Like to note that openshift/origin-node:latest i.e. openshift v3.11.0-alpha.0+90e2736-260 is running Kubernetes v1.11.0+d4cacc0.

That version of kubelet should include this fix

Bubblemelon commented 6 years ago

@derekwaynecarr what are your thoughts on this?

mrunalp commented 6 years ago

cadivor doesn't like /sys:/sys:ro. See https://github.com/google/cadvisor/issues/1843

Bubblemelon commented 6 years ago

This same error,

kubelet.go:1312] Failed to start cAdvisor inotify_add_watch /sys/fs/cgroup/cpuacct,cpu: no such file or directory

Still occurs when /sys is changed to read and write within the kubelet.service file.

.
.
ExecStart=/usr/bin/docker \
  run \
 .
 .
 --volume /sys:/sys:rw \
.

Note that on RHCOS, the file is in this format: /sys/fs/cgroup/cpu,cpuacct

If both of these were added, under ExecStart=/usr/bin/docker \

    --volume /sys:/sys:rw \
    --volume=/sys/fs/cgroup/cpu,cpuacct:/sys/fs/cgroup/cpuacct,cpu:rw \

This error would occur:

kubelet.service holdoff time over, scheduling restart.
Starting Kubernetes Kubelet...
Started Kubernetes Kubelet.
container_linux.go:247: starting container process caused "process_linux.go:364: container init caused 
\"rootfs_linux.go:54: mounting \\\"/sys/fs/cgroup/cpu,cpuacct\\\" to rootfs 
\\\"/var/lib/docker/overlay2/8c95a16f4cad1f014091093c62248c6c0f27bcde879606cef6220f7db4521708/
merged\\\" at \\\"/var/lib/docker/overlay2/8c95a16f4cad1f014091093c62248c6c0f27bcde879606cef6220f7db4521708/
merged/sys/fs/cgroup/cpuacct,cpu\\\" caused \\\"no space left on device\\\"\""
 /usr/bin/docker-current: Error response from daemon: oci runtime error: Failed to remove paths: 
map[cpu:/sys/fs/cgroup/cpu,cpuacct/system.slice/docker-afc3a2d6c323ed28a6c7e6586239cb4db8b79b591513eb229ca6fa1eb0bead3b.scope 
cpuacct:/sys/fs/cgroup/cpu,cpuacct/system.slice/docker-afc3a2d6c323ed28a6c7e6586239cb4db8b79b591513eb229ca6fa1eb0bead3b.scope].
ashcrow commented 6 years ago

@crawford do you mind stating what priority you think this should have? Or if the workaround in use should be applied in the RHCOS spins itself? This would clarify if @Bubblemelon and @mrunalp should keep digging on this specific issue.

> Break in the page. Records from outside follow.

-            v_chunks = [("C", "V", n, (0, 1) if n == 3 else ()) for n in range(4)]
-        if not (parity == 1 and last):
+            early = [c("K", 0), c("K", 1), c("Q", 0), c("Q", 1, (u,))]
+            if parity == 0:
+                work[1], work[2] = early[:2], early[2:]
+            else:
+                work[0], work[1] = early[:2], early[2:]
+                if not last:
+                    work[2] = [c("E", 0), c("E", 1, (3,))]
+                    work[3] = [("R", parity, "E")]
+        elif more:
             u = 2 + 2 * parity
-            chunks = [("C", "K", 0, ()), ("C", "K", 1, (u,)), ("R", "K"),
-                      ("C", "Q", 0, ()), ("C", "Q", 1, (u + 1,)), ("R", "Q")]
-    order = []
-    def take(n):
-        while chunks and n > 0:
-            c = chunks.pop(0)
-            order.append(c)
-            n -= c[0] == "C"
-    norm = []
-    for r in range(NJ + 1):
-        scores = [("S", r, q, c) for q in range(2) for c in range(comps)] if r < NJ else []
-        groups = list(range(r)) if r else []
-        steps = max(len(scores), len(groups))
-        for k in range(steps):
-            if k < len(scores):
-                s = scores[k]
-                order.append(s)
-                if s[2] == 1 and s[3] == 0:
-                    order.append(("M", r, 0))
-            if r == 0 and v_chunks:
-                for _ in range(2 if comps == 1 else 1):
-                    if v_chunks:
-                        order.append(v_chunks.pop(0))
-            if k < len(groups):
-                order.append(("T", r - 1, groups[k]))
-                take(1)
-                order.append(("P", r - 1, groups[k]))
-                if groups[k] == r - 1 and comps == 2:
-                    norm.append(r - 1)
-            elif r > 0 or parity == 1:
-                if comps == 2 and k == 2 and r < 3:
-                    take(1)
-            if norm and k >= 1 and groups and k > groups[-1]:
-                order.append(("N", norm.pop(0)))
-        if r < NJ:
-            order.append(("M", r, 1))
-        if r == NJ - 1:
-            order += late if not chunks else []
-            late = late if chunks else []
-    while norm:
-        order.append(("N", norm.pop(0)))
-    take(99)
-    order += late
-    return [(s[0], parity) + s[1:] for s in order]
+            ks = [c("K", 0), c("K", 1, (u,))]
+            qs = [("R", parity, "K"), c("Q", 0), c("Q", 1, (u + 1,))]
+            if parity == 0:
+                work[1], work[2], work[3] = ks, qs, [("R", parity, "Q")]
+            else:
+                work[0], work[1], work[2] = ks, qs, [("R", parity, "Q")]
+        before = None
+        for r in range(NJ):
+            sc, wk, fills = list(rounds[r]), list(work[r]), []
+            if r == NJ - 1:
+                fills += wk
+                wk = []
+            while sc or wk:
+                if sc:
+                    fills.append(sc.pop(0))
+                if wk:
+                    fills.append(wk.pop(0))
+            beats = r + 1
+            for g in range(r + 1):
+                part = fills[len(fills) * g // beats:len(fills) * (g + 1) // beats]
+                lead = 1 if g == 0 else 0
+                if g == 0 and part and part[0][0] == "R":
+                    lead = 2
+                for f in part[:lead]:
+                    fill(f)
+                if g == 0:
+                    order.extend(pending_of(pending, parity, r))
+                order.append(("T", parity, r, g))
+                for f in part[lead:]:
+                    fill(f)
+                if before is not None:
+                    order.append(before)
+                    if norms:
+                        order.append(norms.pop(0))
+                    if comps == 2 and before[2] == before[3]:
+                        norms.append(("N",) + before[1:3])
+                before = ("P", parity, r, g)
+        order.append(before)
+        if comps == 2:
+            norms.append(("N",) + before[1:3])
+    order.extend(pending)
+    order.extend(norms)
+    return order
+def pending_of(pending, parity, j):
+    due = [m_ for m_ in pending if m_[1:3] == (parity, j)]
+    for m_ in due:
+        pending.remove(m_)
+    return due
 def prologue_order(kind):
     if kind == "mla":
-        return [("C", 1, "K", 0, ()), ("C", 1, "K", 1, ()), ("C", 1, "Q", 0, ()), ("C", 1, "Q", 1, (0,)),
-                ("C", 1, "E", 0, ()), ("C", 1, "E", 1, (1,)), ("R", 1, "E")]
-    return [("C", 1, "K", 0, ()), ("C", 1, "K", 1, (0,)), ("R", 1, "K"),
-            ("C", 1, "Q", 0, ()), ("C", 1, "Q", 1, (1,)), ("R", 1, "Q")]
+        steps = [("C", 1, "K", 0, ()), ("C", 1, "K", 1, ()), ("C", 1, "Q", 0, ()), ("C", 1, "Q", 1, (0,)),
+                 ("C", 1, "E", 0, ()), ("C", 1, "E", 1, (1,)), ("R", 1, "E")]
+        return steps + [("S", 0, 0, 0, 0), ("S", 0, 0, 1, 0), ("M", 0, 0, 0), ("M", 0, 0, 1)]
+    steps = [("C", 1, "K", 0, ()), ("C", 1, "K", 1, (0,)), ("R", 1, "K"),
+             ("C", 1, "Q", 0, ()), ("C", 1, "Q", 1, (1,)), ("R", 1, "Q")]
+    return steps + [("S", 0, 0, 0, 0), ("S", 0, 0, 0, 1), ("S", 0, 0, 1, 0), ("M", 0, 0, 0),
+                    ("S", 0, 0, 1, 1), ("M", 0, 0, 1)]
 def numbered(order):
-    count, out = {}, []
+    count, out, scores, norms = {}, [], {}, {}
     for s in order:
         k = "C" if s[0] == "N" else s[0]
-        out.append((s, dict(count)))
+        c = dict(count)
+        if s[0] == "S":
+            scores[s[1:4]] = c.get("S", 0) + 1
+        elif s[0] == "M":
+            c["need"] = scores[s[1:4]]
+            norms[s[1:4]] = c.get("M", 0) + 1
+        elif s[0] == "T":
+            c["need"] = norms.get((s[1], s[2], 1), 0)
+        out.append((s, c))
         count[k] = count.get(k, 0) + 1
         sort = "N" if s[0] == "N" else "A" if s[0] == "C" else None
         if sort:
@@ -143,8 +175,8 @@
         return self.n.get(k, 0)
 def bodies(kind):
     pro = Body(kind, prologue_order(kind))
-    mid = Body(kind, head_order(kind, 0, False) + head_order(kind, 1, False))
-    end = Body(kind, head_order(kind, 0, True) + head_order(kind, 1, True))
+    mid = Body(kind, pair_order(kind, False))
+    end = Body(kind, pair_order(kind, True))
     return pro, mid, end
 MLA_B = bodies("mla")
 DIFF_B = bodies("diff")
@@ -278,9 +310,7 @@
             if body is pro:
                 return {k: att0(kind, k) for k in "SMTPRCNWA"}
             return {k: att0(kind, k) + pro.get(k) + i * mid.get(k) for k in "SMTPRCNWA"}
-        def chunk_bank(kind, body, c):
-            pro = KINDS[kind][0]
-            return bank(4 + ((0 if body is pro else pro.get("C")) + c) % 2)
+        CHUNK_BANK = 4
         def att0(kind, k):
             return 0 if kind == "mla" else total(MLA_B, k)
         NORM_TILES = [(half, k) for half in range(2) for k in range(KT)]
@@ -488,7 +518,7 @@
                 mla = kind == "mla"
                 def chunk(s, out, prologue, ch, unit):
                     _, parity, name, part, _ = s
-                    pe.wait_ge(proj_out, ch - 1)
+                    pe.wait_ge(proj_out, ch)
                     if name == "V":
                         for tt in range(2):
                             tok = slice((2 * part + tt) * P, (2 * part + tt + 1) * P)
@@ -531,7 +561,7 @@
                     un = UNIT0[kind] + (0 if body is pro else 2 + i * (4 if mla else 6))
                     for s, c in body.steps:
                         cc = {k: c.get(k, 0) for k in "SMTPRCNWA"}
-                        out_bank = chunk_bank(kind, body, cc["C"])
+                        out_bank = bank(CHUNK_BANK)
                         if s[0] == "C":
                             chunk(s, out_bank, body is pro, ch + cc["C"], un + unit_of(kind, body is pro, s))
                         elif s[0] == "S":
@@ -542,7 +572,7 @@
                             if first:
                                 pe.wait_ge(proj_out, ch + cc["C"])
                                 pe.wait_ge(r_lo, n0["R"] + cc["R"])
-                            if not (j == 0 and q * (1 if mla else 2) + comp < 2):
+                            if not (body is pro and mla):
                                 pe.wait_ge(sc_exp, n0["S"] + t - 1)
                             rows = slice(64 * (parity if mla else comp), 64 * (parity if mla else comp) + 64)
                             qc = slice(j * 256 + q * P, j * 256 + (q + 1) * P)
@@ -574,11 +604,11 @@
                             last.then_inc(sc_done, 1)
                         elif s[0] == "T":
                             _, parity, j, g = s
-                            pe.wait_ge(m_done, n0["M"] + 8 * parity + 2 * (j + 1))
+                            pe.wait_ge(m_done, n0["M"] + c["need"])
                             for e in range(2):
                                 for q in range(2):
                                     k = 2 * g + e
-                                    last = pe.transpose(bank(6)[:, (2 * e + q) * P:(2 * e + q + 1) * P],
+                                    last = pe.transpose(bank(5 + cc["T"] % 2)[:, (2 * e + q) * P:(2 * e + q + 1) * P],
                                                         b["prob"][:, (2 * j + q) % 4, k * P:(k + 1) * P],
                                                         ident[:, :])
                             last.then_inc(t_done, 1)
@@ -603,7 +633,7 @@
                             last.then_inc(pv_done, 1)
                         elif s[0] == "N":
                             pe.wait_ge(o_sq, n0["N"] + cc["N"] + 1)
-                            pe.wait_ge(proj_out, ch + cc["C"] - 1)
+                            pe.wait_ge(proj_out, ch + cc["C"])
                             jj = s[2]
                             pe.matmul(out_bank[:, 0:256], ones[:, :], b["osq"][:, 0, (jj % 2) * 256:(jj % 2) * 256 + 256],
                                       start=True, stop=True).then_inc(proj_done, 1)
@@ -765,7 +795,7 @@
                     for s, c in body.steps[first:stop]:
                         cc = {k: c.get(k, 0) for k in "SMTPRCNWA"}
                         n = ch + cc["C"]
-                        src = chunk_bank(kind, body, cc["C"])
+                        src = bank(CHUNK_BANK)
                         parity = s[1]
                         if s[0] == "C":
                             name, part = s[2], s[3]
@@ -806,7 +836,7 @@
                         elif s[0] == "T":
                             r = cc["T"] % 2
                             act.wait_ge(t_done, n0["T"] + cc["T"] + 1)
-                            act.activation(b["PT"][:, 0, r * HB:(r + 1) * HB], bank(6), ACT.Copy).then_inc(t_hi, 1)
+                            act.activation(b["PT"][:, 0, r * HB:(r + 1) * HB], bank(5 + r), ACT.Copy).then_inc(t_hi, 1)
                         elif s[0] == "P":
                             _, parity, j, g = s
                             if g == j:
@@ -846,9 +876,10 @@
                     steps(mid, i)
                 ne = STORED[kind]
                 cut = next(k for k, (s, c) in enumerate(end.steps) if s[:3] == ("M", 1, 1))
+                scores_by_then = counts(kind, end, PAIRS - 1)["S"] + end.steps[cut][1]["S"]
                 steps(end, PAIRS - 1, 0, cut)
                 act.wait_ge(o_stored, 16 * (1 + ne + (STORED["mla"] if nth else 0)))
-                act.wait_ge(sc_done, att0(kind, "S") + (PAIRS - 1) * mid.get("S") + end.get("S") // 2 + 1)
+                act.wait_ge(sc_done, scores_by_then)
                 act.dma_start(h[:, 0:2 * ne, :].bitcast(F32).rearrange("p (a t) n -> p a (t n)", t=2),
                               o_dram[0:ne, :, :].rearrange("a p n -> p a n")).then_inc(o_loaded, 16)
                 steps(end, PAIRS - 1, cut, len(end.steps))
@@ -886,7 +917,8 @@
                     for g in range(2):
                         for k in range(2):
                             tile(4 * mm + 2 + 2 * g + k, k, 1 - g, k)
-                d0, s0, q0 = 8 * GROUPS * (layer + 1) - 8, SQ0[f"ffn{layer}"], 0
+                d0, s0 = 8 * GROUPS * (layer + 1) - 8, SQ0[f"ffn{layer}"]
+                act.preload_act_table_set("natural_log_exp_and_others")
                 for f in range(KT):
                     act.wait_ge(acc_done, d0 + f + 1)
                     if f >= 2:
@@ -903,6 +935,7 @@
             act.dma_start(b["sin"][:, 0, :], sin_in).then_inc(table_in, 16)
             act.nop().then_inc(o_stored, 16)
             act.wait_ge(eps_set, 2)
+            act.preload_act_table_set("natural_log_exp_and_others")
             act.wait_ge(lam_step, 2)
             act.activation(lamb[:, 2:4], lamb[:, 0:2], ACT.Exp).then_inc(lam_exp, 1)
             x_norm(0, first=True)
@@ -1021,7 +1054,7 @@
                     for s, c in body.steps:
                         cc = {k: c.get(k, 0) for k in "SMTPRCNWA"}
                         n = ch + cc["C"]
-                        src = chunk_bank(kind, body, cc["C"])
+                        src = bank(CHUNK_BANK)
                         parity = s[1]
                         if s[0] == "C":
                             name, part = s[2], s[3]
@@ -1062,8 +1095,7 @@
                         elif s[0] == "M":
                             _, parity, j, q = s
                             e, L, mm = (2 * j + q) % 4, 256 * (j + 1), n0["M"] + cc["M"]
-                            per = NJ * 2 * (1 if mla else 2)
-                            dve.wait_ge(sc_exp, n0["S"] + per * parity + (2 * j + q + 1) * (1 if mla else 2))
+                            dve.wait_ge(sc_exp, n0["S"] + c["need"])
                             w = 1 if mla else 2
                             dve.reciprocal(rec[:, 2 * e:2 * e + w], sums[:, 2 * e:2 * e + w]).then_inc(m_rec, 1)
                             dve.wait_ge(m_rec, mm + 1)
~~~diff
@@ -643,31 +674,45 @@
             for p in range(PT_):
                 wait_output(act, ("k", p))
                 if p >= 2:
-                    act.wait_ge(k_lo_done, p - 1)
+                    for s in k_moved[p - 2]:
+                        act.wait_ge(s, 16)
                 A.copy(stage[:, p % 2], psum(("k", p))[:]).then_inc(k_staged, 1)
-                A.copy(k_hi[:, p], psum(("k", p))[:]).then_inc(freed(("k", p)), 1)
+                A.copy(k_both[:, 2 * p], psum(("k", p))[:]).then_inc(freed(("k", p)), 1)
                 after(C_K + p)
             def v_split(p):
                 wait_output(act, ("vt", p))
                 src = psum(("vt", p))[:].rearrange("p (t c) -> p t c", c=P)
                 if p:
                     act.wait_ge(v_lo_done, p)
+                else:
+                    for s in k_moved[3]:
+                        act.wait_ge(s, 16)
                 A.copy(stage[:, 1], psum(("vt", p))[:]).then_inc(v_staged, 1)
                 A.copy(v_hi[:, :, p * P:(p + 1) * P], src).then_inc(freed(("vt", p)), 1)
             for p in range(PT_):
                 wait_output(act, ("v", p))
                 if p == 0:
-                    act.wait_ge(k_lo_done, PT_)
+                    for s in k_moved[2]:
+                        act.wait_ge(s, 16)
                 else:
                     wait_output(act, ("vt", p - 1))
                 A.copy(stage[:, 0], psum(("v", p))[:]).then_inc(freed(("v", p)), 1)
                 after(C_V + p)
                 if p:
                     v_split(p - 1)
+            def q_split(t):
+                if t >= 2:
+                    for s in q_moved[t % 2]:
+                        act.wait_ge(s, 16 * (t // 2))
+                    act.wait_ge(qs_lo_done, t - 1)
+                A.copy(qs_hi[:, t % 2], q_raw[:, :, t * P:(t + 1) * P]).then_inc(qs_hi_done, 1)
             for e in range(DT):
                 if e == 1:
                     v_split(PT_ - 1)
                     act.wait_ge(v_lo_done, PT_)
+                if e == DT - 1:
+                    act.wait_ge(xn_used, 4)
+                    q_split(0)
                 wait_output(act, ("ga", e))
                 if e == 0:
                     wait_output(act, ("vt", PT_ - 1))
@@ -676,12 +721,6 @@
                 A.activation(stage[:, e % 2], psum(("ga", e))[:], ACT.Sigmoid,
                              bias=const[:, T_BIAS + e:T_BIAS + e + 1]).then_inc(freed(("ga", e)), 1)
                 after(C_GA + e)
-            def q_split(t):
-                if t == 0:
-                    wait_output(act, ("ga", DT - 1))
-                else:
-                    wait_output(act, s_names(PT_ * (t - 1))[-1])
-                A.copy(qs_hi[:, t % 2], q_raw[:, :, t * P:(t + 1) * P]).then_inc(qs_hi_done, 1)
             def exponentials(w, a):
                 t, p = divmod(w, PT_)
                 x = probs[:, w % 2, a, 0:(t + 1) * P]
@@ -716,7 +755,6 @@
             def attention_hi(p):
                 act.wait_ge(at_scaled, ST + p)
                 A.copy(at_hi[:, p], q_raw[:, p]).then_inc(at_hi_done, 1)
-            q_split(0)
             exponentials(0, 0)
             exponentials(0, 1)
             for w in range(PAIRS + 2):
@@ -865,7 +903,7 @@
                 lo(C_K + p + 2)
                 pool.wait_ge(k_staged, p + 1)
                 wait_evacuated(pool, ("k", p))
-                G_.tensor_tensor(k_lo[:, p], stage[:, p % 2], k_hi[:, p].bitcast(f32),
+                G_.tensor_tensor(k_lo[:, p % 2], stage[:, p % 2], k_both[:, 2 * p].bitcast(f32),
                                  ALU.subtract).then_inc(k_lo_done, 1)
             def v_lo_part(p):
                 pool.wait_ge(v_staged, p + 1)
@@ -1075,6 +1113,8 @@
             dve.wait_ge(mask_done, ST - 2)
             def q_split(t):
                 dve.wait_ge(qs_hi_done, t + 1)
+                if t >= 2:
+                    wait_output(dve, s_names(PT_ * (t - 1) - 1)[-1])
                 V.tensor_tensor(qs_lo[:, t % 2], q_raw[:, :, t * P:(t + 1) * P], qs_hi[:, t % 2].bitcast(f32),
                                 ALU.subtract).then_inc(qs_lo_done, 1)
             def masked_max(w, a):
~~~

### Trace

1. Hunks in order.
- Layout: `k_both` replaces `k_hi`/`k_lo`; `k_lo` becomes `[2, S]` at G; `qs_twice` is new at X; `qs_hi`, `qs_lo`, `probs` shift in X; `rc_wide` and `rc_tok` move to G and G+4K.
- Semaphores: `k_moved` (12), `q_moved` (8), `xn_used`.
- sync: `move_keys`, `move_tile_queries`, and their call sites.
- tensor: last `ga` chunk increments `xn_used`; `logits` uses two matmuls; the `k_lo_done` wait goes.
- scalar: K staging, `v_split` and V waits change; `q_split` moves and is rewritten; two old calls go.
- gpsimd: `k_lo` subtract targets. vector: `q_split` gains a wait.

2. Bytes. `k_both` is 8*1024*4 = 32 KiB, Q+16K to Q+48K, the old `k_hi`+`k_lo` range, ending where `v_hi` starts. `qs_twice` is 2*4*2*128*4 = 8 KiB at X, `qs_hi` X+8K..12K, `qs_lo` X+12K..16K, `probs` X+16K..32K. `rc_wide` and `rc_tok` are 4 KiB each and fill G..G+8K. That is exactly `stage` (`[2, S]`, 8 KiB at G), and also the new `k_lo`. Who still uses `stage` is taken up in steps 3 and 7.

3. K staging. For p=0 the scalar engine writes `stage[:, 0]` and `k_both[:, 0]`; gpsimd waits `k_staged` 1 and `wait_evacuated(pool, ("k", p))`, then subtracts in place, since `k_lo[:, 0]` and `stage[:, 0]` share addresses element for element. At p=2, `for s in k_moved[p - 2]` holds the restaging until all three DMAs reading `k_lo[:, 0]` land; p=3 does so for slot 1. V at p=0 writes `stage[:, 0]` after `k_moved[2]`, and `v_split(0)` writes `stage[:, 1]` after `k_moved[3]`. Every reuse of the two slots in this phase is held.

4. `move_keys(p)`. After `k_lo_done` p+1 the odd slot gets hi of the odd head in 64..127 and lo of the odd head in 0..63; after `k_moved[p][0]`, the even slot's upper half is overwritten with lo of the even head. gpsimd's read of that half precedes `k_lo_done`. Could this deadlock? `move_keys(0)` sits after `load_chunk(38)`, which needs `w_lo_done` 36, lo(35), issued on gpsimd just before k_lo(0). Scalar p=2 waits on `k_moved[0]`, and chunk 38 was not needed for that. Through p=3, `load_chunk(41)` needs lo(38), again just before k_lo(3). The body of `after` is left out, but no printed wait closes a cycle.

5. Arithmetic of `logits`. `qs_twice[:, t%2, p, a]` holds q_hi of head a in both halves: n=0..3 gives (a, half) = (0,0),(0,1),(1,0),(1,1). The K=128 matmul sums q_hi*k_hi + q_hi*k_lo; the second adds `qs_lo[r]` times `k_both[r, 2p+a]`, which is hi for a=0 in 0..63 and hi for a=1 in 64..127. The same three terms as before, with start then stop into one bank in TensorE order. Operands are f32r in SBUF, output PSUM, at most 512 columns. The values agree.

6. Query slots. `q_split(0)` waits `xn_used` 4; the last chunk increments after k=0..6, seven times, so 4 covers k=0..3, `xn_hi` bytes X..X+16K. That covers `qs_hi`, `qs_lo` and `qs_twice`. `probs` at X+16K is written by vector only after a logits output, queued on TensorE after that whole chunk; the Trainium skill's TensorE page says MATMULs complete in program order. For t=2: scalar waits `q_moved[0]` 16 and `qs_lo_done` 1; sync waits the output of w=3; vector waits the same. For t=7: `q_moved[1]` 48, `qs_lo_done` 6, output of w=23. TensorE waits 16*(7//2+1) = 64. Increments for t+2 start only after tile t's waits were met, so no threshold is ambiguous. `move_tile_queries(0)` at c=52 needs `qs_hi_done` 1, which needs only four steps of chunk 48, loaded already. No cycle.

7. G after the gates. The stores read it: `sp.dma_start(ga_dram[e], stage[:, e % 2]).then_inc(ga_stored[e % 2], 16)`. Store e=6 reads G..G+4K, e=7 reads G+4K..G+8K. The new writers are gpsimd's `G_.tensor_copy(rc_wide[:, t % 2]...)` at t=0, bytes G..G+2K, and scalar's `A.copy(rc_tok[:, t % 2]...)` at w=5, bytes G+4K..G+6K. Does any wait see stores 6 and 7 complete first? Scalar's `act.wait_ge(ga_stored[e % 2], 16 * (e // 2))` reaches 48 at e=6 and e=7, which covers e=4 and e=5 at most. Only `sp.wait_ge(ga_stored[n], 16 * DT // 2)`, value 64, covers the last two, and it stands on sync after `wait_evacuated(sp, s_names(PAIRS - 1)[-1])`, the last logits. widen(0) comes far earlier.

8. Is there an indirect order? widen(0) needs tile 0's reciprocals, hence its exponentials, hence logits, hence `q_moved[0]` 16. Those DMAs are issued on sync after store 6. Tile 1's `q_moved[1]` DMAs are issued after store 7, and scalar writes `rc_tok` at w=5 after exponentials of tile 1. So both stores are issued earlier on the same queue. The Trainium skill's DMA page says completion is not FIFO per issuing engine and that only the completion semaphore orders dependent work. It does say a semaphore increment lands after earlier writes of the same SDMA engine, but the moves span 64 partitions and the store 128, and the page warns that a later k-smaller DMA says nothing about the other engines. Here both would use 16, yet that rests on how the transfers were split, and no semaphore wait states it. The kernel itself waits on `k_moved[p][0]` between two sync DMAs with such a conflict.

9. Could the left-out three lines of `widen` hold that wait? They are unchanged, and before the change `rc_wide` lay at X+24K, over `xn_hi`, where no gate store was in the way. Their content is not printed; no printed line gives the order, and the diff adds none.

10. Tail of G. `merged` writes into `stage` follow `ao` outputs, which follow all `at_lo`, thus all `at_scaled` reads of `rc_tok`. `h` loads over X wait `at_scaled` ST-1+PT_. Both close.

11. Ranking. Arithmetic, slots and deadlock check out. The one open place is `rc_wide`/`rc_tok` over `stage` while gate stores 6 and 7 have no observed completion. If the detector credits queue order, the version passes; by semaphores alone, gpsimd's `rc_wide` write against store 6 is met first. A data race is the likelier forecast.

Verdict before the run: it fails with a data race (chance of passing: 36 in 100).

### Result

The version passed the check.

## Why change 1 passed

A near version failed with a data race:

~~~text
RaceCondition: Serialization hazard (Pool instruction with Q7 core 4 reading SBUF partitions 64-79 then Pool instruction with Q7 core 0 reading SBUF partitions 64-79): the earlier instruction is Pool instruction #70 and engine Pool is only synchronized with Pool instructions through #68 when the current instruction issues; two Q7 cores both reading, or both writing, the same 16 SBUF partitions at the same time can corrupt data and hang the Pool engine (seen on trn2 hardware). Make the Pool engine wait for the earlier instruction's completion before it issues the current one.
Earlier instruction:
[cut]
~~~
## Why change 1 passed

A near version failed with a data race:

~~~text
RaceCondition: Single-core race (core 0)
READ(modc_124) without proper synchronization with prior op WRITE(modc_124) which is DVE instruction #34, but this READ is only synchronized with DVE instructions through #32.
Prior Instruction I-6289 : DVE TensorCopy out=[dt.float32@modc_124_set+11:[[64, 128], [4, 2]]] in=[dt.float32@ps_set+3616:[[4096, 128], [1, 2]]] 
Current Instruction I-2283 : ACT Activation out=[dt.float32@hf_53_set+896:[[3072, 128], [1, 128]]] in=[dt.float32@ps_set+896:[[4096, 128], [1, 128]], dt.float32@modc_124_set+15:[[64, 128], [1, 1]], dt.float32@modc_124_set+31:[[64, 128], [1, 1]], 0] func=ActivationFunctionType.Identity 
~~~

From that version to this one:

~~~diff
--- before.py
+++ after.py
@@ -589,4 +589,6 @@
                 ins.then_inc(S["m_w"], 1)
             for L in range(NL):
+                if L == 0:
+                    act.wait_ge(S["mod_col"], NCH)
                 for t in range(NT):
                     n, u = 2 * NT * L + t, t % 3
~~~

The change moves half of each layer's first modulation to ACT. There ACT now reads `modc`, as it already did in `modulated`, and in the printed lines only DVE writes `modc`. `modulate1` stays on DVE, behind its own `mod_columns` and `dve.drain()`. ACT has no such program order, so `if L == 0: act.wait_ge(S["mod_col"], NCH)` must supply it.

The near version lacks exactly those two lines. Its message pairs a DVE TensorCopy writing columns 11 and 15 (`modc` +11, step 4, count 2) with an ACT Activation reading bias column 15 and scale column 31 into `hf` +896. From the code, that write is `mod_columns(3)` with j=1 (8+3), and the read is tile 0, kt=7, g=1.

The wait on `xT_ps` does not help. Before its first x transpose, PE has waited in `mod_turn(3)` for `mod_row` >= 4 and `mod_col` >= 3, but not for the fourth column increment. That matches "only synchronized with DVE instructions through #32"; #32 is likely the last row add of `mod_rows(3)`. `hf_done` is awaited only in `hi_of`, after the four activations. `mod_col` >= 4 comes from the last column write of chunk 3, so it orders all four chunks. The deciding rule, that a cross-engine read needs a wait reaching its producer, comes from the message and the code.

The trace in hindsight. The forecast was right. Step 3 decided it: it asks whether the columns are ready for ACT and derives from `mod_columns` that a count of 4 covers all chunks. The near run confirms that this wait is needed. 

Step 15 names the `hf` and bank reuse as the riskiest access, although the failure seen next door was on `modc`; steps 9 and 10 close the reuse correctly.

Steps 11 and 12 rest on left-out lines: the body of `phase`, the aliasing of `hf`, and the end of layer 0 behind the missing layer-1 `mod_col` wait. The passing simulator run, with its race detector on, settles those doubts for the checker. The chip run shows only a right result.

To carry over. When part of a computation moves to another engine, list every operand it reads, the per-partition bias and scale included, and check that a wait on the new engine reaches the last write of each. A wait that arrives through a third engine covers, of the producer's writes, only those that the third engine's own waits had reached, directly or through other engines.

crawford commented 6 years ago

This needs to be fixed in the Kubelet. If the OS team is going to tackle that, then I think this bug should stay. Otherwise, let's close this and let @derekwaynecarr and his team tackle the issue. Either way, this is a low priority. I have a workaround (it's ugly, but it works).

ashcrow commented 6 years ago

Since this is kubelet related we should pass it over to @derekwaynecarr's team and link back to this issue so they don't have to re-do all of the good debugging done so far.

Bubblemelon commented 6 years ago

Moved this issue over to openshift/origin

ashcrow commented 6 years ago

Closing since the fix must be done in another codebase.